Artwork

Χωρίς τίτλο

Χωρίς τίτλο, by Lisa Hoever, unspecified, 2001
Χωρίς τίτλο, by Lisa Hoever, unspecified, 2001

Χωρίς τίτλο is an unspecified work on paper by the Contemporary Abstract artist Lisa Hoever. It dates from 2001 and is held in the collection of the Metropolitan Organisation of Museums of Visual Arts of Thessaloniki – MOMus.

About this work

The colors stay bright but the shapes wobble, halfway between real blooms and something dreamy.

Lisa Hoever’s 2001 watercolor blends soft purples and sharp greens. A few petals float on a pale wash, doubled like a shadow in a mirror. The colors stay bright but the shapes wobble, halfway between real blooms and something dreamy.

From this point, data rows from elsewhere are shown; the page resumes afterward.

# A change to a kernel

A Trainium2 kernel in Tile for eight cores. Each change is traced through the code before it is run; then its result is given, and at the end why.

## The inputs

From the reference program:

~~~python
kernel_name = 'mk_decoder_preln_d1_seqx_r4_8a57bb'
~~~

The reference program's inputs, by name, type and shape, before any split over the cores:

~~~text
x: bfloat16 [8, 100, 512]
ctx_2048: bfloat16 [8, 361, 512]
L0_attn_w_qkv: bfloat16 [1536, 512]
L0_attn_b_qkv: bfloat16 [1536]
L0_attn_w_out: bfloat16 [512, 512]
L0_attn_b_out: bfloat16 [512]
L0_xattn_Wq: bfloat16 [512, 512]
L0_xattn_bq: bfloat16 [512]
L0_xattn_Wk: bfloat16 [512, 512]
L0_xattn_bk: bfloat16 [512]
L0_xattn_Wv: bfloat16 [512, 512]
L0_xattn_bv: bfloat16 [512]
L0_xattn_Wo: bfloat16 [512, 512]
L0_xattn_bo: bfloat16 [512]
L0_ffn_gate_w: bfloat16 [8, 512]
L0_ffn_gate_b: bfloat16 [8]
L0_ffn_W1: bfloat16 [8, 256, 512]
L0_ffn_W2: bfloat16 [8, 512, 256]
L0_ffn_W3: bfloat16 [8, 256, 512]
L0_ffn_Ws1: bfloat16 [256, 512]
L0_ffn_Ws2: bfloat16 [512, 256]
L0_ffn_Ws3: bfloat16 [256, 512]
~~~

She often starts with real things—flowers, leaves, vases—but twists them. Here, the doubled image makes you look twice. The paint stays wet long enough to blur edges, so details slide into suggestion.

See how the left side stays crisp while the right fades? That’s glazing, a watercolor trick. Try Hoever, Lisa (1952) next.

Overview

The untitled watercolor by Lisa Hoever, created in 2001, exemplifies the artist’s medium‑sized works that balance vivid coloration with a tension between representation and abstraction. The composition presents a cluster of petals rendered in soft purples and vivid greens, arranged so that each element appears twice, as if reflected in a mirror.

Subject & Meaning

The source material for the piece is a botanical study—flowers rendered from observation—but Hoever manipulates the forms through duplication, prompting viewers to consider perception and the fleeting nature of visual experience. The mirrored duplication creates a dialogue between the concrete and the ethereal.

Technique & Style

Executed in watercolor, the work employs wet‑on‑wet application that allows edges to bleed, softening details into suggestion. A deliberate glazing technique leaves the left side of the image sharply defined while the right side gradually loses focus, emphasizing the medium’s capacity for transparency and depth.

History & Provenance

The painting entered the collection of the MOMus Museum of Contemporary Art as part of a broader acquisition of Hoever’s watercolors, which the museum identifies as a significant representation of her practice during the early 2000s.

Context

Hoever’s watercolors often begin with tangible objects—flowers, leaves, vases, fabric samples—and are transformed through processes of doubling or mirroring. This approach situates the work within a contemporary dialogue about the reinterpretation of everyday motifs in visual art.